Shortly before the tornado hit, a “Code Gray” was announced over the hospital loudspeaker system, giving employees just minutes to move patients to rooms and hallways in the center of the hospital, away from windows and outside walls. In the aftermath of the weather event, patients had to be evacuated down collapsed stairwells amid failing ceilings and lights that weren’t working.

Hospital staff and safety professionals are constantly told about the importance of training and drilling for “all hazards.” But that assumes you can plan for all hazards. The truth is, there are things that you might not be able to plan for, and if they happen to you, you’ll have to wing it when it comes to a response. Thankfully, by learning from all the disasters that hospitals have endured, there are takeaways that you can use to prepare your own facility.
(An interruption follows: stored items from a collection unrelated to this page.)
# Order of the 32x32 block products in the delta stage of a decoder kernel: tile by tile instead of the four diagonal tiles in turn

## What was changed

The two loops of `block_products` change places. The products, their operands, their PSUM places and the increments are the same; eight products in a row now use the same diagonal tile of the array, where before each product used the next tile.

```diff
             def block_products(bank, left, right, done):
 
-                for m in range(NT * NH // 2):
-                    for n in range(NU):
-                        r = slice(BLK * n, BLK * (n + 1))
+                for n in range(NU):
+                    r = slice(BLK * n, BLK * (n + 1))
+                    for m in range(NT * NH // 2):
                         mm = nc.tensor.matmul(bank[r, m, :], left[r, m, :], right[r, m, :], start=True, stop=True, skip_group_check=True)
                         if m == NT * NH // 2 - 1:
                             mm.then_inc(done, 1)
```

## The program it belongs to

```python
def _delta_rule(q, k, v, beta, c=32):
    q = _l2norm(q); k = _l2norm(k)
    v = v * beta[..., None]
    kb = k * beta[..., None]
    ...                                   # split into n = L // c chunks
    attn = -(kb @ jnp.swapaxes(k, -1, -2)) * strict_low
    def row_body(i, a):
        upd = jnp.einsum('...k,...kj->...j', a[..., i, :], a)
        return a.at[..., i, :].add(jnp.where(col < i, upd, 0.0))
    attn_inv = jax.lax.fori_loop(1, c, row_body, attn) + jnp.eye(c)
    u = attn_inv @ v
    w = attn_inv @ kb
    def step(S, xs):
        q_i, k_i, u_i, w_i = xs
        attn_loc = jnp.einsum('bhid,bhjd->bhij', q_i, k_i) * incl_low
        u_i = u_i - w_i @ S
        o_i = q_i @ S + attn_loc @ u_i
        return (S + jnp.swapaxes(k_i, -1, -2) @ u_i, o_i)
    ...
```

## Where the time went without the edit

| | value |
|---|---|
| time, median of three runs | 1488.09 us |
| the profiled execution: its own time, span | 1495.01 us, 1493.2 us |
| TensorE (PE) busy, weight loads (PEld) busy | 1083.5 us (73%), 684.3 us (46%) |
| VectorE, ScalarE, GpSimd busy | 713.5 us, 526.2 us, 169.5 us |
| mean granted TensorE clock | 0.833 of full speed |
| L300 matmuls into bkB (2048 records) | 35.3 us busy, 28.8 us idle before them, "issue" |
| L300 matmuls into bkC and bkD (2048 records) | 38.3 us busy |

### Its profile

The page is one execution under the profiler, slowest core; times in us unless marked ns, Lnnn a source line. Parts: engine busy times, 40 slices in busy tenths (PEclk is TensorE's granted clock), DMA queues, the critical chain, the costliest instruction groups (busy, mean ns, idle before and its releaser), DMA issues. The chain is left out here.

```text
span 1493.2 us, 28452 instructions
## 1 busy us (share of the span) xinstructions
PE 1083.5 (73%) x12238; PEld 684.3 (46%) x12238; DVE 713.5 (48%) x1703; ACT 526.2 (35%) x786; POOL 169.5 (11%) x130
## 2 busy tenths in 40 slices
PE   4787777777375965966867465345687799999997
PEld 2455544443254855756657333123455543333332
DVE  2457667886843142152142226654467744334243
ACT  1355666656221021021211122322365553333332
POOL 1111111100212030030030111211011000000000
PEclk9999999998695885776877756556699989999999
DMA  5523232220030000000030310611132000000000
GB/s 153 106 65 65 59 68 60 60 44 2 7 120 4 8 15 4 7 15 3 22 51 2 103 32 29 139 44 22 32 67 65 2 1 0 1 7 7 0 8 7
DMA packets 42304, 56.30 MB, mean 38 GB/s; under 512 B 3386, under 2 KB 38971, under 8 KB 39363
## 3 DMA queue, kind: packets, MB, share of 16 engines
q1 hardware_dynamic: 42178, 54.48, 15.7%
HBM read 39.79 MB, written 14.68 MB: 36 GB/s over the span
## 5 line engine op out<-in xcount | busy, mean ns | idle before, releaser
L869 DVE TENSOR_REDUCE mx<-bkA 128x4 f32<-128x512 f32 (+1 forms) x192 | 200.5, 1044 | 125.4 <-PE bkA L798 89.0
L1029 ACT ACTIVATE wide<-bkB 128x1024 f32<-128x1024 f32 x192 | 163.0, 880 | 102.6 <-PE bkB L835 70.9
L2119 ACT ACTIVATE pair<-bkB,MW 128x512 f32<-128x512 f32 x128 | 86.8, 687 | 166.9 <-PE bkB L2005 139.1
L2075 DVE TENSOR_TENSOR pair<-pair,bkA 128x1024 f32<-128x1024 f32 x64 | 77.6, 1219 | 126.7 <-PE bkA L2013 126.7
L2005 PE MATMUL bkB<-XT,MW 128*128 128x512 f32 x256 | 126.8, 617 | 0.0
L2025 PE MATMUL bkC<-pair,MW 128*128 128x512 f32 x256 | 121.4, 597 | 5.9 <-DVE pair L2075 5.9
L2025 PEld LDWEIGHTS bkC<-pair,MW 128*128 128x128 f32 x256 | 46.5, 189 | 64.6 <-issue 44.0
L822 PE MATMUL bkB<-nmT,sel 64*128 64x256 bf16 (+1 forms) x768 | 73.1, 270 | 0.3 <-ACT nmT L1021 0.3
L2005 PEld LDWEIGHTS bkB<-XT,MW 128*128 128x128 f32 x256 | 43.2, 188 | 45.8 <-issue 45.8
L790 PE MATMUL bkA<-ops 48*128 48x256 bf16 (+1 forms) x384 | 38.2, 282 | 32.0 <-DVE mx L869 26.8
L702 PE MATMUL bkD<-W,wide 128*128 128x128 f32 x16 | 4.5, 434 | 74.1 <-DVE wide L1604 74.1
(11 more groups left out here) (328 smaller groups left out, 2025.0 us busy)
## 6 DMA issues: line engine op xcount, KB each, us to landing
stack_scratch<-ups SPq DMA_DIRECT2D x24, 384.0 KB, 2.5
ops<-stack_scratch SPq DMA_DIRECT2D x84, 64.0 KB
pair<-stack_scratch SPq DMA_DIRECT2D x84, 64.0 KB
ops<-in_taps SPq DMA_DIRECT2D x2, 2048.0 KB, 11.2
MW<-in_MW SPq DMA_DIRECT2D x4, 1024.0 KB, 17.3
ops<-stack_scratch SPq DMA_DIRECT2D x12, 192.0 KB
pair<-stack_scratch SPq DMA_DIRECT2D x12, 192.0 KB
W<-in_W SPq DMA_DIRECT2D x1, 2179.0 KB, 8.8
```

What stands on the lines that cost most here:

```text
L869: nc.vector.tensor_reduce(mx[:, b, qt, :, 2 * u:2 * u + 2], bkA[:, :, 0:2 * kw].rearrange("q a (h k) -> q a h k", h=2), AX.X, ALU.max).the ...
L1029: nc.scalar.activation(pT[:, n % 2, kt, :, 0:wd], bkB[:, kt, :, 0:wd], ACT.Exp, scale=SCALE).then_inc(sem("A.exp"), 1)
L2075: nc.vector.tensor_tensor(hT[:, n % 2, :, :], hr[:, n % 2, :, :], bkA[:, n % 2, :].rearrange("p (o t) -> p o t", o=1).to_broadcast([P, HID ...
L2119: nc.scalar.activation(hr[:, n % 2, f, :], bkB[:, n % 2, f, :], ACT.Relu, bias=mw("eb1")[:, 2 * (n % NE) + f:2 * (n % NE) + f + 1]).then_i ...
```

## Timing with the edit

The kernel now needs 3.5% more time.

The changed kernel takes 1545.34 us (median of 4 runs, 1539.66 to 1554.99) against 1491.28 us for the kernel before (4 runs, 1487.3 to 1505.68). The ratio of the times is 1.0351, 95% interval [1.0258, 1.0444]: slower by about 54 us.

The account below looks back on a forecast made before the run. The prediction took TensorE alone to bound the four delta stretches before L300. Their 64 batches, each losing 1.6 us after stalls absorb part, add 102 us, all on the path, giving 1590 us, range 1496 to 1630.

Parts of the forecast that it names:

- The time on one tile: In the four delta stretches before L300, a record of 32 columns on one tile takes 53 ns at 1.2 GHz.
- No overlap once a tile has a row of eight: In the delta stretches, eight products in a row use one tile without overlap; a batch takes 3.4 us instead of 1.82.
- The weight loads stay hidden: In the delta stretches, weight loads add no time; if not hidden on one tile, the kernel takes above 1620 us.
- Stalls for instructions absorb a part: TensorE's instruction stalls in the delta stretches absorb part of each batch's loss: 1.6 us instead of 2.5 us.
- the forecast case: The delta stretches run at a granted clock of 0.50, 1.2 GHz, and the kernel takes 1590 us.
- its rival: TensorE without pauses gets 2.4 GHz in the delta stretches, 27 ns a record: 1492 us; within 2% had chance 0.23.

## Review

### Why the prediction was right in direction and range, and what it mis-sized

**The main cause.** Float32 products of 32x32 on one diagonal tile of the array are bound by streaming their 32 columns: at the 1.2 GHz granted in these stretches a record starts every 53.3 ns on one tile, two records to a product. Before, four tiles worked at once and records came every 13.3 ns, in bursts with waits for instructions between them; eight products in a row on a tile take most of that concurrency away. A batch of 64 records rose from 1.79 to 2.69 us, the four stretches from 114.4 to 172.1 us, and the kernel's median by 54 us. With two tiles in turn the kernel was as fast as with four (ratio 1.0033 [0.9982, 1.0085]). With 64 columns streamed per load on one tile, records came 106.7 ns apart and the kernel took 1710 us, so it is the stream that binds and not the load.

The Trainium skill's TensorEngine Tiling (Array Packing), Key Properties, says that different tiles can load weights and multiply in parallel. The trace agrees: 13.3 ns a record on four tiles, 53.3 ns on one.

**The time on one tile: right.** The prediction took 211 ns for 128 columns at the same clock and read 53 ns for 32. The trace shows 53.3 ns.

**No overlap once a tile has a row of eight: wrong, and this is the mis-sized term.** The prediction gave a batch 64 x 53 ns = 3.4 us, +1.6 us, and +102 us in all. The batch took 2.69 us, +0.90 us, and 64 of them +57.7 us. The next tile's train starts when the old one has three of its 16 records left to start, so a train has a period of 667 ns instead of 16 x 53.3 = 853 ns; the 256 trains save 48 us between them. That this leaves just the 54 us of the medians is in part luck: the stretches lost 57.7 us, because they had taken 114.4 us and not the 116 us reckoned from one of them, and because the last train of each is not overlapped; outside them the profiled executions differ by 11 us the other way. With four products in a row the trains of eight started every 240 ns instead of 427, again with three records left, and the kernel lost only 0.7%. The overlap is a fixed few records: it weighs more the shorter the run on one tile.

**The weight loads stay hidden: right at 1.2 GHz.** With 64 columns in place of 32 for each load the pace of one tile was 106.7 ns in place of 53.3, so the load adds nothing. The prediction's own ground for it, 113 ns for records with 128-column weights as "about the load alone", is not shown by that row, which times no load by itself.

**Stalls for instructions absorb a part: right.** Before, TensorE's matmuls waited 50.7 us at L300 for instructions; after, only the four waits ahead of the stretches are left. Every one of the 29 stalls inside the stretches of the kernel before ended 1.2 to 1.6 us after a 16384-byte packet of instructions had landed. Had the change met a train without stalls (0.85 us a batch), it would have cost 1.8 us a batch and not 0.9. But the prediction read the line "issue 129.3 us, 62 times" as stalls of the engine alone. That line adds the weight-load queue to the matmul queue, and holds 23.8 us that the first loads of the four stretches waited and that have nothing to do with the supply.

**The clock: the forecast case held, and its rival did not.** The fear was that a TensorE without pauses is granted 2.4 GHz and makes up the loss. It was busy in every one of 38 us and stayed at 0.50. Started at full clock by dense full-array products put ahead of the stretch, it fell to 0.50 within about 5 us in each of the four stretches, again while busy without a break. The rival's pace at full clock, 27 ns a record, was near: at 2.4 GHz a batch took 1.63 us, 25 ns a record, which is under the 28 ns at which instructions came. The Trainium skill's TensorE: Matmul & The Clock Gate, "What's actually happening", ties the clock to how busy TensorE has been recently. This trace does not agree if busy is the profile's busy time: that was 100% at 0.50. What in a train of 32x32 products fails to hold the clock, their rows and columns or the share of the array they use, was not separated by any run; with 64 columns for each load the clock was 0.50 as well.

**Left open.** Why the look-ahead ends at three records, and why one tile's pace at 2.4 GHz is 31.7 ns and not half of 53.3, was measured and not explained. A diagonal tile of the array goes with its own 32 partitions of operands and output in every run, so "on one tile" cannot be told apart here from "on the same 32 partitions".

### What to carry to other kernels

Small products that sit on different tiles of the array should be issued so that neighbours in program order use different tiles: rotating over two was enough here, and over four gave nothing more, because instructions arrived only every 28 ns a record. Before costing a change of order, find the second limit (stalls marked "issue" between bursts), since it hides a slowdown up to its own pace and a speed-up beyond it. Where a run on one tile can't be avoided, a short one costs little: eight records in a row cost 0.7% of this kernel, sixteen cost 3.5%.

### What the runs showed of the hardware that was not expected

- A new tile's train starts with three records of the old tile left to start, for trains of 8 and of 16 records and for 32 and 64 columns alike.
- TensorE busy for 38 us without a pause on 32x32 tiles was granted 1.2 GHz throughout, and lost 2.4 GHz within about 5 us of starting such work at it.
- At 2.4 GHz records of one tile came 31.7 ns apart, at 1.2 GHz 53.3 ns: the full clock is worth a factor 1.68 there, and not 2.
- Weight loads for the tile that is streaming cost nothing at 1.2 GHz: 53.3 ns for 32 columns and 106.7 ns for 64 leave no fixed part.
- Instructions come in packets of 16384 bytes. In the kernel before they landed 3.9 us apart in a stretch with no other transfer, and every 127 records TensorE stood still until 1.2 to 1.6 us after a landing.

Drill, drill, and drill some more. Yes, we just said you can’t drill for everything. But most facilities simply don’t practice enough for stressful crisis situations, and practice is what’s required to develop the quick-thinking capability, the bonds between staff, and (most importantly) the recognition of the mistakes that could be made during your staff’s emergency response. Practice is the time where you work out the kinks in your communications system, figure out that you don’t have enough of a certain type of emergency equipment, or learn that the phone numbers of key people in the hospital chain of command aren’t readily available at a moment’s notice. No, you can’t plan for everything, but the more you do plan—and practice what you’ve planned—the less you’ll have to worry about when the unthinkable occurs.

Form a SWAT team. Too many hospitals create emergency plans that are too specific—for instance, they might have separate plans for a shooting, a blizzard, a power outage, or a bus accident. The problem with these kinds of specific plans is that they’ll all use different strategies for mobilizing resources and equipment.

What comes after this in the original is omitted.